Opinion
The Standard Sugar Refinery, Respondent, v. Abraham H. Dayton, Impleaded, etc., Appellant.
(Argued June 19, 1877;
decided September 25, 1877.)
Defendant D., by the representation that defendants, who were sugar bro- ' kers, had made sales of sugars upon terms proposed by plaintiff, induced it to ship the sugars to the purchasers and to send to defendants the invoices of bills of lading, they undertaking to collect and pay over the proceeds of sales. Defendants, in fact, had made sales upon different terms. They made out new invoices in defendants’ firm-name, received the proceeds, and refused to pay them over. Held, that the transaction was, in effect, the same as if plaintiff had intrusted defendants with possession of the sugars, with authority to sell and to collect the price, and they, therefore, occupied the position of factors, not of brokers ; and that in an action to recover the proceeds of the sale an order of arrest was proper, either under the provision of the Code, § 179, sub. 2, authorizing an arrest in an action for moneys received in a fiduciary capacity, or that authorizing it when the debt was fraudulently contracted (sub. 4).
Also, that it was.no defense that sales were made on different terms from those authorized by plaintiff; that D. could not set up his own fraud to shield him from responsibility as factor, and plaintiff could adopt the sales made and claim the proceeds.
Appeal from order of the General Term of the Supreme Court in the first judicial department affirming an order of Special Term, denying a motion to vacate an order of arrest.
This action was brought to recover the proceeds of certain sales of sugars alleged to have been received by defendants as plaintiff’s factors. It appeared substantially from the papers that defendants were sugar brokers in New York, doing business under the firm-name of Dayton & Co., the actual management and control of the business being under the personal supervision of defendant Dayton. Defendants’ firm had acted as brokers for plaintiff in selling its sugars; sugars were ordinarily sold in two ways — i. e., a certain price in gold on fifteen days’ time, and a certain price in currency on thirty days time. Plaintiff’s instructions confined defendants’ sales on its account to the latter. Defendants reported various sales on these terms, invoices and bills of lading to be sent to their office, payments to be there collected, and the sugars to be shipped by plaintiff directly to the purchasers. The reports were acted upon by plaintiff, the sugars shipped as directed, and the bills of lading and invoices sent to defendants. The sales were, in fact, made by Dayton for gold at fifteen days. Defendants sent the bills of lading with new invoices, in their own names, with actual terms of sale stated. Of this plaintiff had no knowledge. Defendants received the proceeds of the sale's, and thereafter failed and did not pay over the same to plaintiff.

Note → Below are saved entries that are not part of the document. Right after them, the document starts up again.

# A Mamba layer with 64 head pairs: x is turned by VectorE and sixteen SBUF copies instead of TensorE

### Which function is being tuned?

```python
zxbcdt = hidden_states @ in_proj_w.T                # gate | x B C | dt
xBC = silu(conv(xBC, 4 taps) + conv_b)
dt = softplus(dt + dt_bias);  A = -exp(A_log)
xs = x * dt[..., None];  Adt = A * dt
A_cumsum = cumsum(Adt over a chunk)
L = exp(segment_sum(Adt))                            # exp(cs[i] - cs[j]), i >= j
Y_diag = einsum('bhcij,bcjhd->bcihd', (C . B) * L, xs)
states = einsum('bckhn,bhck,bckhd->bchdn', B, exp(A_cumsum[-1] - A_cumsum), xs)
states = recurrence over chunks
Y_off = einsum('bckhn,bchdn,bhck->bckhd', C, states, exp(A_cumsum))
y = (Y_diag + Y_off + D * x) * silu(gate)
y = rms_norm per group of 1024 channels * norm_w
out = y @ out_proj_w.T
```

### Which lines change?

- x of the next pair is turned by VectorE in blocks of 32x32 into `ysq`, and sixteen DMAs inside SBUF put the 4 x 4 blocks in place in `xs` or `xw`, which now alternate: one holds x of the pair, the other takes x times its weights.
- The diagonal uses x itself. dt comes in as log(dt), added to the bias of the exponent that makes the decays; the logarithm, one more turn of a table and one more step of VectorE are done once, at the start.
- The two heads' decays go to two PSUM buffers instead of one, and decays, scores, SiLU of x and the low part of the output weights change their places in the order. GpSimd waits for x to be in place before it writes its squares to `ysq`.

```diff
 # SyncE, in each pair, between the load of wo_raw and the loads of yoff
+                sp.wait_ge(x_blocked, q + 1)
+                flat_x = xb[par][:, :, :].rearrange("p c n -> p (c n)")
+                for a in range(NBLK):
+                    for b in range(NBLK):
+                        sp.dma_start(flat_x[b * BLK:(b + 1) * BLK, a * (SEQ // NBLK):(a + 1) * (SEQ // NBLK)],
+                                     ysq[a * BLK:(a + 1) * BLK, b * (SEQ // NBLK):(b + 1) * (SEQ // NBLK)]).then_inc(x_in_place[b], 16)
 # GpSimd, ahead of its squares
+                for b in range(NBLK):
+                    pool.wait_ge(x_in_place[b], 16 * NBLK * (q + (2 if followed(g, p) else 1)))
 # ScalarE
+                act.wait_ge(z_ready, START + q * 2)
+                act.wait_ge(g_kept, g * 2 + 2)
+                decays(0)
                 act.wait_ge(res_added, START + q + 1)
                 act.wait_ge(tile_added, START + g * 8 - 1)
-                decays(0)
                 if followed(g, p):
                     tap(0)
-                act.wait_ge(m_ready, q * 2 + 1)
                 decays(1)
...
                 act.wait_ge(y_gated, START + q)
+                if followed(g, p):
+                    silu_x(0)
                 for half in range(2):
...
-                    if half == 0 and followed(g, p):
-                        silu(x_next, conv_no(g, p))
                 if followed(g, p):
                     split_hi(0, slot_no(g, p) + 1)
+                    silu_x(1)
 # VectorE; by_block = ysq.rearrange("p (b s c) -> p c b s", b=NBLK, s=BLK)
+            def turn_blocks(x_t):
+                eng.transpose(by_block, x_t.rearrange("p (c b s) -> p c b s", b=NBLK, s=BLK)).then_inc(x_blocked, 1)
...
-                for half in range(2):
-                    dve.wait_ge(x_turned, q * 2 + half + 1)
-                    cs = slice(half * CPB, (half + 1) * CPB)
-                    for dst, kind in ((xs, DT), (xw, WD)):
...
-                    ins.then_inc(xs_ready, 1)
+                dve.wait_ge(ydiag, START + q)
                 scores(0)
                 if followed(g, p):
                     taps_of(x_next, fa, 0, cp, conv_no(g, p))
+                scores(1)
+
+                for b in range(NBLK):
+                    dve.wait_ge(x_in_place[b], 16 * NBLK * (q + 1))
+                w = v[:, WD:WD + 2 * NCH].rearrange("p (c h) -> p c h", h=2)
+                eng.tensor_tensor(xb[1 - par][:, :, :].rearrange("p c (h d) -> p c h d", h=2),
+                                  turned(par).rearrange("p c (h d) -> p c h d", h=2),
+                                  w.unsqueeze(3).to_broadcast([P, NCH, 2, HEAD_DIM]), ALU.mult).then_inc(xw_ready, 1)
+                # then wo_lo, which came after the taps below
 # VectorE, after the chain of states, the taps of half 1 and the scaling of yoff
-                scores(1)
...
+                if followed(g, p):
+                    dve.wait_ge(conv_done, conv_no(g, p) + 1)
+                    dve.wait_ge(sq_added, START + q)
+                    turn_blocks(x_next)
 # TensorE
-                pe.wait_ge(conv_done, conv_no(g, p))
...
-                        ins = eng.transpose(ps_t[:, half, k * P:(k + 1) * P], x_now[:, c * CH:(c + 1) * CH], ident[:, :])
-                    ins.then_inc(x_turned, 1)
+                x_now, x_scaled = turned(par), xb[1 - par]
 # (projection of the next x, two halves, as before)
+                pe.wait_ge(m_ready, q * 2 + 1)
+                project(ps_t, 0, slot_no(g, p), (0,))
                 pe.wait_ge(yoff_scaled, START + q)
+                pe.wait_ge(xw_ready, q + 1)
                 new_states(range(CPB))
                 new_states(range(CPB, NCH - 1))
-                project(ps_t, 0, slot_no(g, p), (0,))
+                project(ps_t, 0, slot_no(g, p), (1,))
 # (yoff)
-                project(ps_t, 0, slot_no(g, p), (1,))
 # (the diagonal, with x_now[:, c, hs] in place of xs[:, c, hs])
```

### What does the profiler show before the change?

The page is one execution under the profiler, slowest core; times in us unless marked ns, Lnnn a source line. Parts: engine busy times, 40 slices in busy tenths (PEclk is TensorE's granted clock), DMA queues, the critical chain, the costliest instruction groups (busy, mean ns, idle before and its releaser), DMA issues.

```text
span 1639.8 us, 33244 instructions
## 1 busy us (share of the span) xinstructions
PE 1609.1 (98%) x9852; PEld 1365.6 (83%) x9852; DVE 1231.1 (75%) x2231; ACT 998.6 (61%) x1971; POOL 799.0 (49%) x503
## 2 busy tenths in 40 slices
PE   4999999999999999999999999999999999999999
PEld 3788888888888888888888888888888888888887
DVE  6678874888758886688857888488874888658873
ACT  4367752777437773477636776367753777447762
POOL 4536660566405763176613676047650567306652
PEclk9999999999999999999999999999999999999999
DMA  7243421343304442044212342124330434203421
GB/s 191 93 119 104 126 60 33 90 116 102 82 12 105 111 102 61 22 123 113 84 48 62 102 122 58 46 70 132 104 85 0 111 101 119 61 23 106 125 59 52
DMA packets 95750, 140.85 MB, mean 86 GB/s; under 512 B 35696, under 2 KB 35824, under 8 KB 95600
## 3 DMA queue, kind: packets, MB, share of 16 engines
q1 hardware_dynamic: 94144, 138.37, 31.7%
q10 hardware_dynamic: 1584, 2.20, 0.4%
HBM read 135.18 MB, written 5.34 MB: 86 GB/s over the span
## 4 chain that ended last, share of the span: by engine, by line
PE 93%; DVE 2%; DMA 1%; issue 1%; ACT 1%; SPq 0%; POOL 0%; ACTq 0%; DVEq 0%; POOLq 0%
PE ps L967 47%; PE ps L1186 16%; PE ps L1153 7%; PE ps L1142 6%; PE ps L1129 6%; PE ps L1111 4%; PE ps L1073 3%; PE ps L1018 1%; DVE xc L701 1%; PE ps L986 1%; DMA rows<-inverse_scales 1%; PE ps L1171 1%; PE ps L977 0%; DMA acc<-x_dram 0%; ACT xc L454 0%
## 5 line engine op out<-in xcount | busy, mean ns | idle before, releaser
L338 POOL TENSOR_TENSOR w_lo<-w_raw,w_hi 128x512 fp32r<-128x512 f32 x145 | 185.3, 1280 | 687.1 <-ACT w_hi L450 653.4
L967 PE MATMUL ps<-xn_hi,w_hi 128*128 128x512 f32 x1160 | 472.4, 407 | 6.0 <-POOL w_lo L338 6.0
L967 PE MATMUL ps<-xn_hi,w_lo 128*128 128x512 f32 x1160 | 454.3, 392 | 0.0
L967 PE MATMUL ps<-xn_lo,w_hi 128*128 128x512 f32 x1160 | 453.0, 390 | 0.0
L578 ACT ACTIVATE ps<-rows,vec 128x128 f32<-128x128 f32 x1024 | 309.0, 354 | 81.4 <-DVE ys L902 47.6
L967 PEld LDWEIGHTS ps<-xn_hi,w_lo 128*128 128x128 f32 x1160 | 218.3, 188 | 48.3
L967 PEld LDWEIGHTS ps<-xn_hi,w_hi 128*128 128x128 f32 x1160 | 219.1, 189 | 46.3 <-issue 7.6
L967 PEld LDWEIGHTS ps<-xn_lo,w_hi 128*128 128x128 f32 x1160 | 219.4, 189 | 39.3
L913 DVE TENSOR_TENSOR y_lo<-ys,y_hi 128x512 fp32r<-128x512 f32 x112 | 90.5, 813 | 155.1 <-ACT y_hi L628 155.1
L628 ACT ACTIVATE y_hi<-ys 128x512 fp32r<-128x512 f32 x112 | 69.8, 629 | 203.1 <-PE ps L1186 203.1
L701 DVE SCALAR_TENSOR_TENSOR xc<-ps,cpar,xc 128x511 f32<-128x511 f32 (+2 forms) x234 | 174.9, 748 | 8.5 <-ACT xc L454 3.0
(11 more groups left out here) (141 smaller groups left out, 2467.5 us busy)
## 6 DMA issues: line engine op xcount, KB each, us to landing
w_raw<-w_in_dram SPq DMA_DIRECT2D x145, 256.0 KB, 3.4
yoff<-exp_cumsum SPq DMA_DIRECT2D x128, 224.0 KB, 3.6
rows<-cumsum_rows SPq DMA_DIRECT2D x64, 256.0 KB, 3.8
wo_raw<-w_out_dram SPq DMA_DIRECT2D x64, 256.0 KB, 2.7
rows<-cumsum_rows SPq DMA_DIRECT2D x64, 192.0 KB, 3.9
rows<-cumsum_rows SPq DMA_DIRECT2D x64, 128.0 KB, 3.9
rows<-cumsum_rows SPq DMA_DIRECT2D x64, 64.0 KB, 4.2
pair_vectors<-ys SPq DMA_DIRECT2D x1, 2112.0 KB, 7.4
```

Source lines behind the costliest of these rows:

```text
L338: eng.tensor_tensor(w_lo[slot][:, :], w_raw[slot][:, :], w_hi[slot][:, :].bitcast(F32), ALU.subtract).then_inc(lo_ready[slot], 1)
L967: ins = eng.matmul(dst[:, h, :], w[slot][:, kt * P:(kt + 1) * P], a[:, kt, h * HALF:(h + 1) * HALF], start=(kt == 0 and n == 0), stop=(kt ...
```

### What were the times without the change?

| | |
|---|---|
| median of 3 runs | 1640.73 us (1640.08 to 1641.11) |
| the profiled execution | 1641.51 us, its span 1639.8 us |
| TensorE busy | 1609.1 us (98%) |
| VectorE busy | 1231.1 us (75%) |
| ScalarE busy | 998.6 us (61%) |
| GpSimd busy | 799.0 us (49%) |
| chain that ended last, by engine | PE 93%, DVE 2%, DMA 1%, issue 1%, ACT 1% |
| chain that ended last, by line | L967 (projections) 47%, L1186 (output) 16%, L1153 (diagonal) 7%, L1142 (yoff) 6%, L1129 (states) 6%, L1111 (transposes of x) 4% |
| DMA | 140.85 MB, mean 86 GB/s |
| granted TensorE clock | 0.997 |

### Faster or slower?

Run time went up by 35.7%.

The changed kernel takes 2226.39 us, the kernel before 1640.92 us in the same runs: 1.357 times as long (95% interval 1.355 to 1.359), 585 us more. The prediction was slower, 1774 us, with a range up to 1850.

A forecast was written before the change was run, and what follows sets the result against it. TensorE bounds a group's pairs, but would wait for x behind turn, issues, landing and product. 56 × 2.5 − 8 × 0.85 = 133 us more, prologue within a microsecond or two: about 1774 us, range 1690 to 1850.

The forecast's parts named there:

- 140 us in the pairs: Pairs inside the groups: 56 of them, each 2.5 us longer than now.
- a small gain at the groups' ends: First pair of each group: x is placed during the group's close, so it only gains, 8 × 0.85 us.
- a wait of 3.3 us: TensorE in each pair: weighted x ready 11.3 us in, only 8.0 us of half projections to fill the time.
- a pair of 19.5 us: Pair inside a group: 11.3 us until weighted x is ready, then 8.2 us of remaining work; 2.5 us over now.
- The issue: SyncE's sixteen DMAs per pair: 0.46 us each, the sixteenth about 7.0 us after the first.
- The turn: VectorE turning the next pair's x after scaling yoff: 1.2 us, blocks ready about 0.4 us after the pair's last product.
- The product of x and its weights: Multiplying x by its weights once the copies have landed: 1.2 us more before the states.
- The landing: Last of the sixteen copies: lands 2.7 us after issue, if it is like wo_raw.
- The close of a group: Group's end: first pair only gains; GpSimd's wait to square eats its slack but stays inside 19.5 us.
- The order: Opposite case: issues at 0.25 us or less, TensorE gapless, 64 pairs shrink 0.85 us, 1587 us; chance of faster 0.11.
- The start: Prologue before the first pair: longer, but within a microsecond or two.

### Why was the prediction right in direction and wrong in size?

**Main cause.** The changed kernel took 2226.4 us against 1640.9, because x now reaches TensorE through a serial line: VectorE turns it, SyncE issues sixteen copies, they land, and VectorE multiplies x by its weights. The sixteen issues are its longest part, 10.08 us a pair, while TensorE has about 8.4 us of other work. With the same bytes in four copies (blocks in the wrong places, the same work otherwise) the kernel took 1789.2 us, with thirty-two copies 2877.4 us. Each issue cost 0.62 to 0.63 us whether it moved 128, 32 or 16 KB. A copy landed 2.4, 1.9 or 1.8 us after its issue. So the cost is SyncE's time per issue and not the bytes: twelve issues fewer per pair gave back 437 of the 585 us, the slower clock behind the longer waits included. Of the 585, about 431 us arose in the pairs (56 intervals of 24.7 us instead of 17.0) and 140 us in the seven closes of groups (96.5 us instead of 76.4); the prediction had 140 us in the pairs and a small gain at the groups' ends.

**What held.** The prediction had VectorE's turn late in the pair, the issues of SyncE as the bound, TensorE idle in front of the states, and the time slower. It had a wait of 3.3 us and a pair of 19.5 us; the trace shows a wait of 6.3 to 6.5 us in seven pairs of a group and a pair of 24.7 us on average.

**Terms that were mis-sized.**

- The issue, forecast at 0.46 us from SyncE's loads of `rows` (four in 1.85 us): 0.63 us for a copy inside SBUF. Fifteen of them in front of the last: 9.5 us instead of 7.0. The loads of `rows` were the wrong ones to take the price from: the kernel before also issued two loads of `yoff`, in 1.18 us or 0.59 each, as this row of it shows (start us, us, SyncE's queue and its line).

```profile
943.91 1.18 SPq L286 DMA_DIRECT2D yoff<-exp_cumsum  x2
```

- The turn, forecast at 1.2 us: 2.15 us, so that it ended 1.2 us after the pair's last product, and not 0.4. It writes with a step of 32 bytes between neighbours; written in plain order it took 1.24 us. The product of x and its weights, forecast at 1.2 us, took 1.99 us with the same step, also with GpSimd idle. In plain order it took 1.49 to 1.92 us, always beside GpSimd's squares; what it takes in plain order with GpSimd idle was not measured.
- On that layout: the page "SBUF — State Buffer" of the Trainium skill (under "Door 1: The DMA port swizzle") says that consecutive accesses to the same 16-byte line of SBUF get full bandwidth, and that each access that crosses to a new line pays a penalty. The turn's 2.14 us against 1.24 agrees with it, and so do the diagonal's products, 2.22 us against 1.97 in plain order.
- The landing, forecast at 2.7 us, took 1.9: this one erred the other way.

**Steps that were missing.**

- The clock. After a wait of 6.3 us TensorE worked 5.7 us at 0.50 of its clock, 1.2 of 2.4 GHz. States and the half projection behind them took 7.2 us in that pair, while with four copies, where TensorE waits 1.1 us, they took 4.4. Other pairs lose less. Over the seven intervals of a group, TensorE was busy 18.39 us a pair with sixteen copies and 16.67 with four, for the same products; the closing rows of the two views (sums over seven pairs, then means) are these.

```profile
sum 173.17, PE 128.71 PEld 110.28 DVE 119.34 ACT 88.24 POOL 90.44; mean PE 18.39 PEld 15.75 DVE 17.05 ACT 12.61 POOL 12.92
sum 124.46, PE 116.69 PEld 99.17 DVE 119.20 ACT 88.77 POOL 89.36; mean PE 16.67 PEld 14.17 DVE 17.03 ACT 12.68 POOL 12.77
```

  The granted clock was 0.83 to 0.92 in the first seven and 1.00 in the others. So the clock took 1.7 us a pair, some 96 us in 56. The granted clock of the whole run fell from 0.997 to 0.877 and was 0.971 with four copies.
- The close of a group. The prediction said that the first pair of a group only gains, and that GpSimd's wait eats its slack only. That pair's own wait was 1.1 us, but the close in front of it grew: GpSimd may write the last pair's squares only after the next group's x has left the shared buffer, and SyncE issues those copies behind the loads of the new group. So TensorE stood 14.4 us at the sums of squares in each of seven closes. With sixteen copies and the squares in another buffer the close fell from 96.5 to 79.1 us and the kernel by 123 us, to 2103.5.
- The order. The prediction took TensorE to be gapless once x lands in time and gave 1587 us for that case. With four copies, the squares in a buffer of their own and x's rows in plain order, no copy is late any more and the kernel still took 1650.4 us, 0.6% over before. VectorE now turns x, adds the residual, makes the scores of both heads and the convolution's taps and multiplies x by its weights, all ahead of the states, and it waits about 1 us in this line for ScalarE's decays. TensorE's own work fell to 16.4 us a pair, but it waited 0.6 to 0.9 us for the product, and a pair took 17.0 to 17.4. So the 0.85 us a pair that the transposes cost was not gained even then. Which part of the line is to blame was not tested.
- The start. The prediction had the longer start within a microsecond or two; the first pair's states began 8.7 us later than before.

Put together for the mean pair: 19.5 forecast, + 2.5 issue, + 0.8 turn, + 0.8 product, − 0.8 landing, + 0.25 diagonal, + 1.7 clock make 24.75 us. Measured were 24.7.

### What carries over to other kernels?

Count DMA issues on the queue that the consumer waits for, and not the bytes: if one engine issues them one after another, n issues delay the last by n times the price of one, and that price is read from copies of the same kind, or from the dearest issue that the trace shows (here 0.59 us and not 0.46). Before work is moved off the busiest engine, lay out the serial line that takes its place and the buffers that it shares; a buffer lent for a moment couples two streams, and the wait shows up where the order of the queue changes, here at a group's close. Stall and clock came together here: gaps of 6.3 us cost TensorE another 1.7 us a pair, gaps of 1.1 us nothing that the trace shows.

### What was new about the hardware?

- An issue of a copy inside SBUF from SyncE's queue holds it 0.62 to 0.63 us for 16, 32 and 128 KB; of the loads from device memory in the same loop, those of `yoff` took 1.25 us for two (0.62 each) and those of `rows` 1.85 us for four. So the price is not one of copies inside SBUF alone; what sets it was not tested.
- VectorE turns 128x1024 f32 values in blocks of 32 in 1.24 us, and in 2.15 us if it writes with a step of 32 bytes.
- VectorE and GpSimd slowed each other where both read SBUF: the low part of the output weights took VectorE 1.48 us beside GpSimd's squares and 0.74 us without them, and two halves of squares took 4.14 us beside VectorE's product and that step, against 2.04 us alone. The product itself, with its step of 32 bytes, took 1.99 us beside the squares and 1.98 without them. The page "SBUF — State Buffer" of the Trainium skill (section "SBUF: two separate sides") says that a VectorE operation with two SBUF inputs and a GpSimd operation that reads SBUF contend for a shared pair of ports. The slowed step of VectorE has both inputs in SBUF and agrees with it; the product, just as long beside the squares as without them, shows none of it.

Samuel Hand, for the appellant.
To make- a party subject to arrest for money received in a fiduciary capacity, the identical money must be the property of the creditor. (Morange v. Waldron, 6 Hun, 529; Stoll v. King, 8 How. Pr., 298; Republic of Mexico v. De Arangoiz, 5 Duer, 634; Buchanan Farm Oil Co. v. Woodman, 1 Hun, 639.) Defendants, as brokers, had no authority, and were intrusted with no duty or fiduciary power to collect the price of the sugar from the purchasers. (Higgins v. Moore, 34 N. Y., 417.) So far as the gold is concerned, the defendants are responsible to the vendees alone. (Schadler v. Chase, 16 How., 414; Burhans v. Cusey, 4 Sandf., 707.) Defendants had not correctly reported the sales to the purchasers, and plaintiff could only recover such damage as it could show it had sustained by reason thereof. (Merritt v. Johnson, 12 J. R., 102; 14 id., 484; Burton v. Thompson, 2 N. Y., W’kly Dig., 295.) A plaintiff in an action on contract, in which the defendant is arrested for money received in a fiduciary capacity, cannot sustain an order of arrest, on a motion to vacate by showing facts that would maintain an action in tort. (Buchanan Farm Oil Co. v. Woodman, 1 Hun, 639.)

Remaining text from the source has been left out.